Start of Data supplied

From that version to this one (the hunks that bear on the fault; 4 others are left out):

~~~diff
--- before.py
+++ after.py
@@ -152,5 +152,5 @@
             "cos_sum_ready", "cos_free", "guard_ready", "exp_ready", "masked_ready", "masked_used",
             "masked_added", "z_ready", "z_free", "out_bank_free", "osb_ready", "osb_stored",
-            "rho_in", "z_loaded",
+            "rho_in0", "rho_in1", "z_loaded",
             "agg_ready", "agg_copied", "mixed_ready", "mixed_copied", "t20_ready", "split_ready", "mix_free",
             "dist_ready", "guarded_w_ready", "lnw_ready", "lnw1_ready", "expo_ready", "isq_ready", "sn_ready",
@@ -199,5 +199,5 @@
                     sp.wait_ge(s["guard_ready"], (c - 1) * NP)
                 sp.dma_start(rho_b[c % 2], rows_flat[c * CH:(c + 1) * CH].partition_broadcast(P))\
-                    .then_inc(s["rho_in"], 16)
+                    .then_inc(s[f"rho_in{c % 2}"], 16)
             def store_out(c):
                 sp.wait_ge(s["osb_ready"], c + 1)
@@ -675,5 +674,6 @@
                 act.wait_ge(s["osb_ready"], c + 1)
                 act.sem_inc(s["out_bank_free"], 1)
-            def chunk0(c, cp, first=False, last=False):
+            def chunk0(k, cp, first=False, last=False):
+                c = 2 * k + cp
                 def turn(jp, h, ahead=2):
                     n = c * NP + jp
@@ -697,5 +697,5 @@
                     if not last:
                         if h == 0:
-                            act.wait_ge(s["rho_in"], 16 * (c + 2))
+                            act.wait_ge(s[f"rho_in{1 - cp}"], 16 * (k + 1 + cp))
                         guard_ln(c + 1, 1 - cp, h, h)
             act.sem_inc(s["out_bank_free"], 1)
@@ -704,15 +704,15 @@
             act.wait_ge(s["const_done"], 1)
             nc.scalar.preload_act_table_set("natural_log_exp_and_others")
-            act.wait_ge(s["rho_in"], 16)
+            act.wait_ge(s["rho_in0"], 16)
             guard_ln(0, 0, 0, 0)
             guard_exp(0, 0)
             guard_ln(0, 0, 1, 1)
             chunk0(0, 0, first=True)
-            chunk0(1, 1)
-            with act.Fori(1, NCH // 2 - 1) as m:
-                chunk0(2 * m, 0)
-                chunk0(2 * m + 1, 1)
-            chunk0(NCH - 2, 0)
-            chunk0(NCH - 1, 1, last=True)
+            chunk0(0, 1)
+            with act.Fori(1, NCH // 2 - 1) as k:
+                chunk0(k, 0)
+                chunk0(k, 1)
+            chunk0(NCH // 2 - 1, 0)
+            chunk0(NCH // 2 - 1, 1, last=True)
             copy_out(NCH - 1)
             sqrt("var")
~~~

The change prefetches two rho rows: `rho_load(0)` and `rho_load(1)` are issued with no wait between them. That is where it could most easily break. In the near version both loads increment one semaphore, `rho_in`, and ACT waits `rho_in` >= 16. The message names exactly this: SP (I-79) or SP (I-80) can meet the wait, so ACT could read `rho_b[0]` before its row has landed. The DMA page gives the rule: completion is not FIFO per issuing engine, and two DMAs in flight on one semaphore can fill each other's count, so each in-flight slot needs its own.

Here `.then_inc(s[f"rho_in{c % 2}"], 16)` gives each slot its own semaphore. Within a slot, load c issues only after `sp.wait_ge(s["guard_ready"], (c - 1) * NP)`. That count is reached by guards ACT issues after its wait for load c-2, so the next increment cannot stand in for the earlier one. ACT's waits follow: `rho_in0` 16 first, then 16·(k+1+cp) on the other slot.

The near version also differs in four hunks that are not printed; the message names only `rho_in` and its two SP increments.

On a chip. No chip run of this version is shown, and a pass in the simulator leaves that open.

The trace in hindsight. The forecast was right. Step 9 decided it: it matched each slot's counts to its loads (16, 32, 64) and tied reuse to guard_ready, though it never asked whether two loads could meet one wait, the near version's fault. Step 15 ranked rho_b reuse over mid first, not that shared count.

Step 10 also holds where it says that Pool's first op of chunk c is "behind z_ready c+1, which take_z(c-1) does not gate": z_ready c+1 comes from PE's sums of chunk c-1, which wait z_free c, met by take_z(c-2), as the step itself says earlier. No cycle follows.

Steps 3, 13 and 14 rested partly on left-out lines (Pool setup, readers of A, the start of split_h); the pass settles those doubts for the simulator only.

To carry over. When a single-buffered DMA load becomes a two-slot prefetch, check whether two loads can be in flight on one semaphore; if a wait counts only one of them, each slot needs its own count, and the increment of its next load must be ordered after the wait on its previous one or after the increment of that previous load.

End of Data supplied

Scan the listing above. Gather each line that contains the word "Fori".

* Exercise output
-            with act.Fori(1, NCH // 2 - 1) as m:
+            with act.Fori(1, NCH // 2 - 1) as k:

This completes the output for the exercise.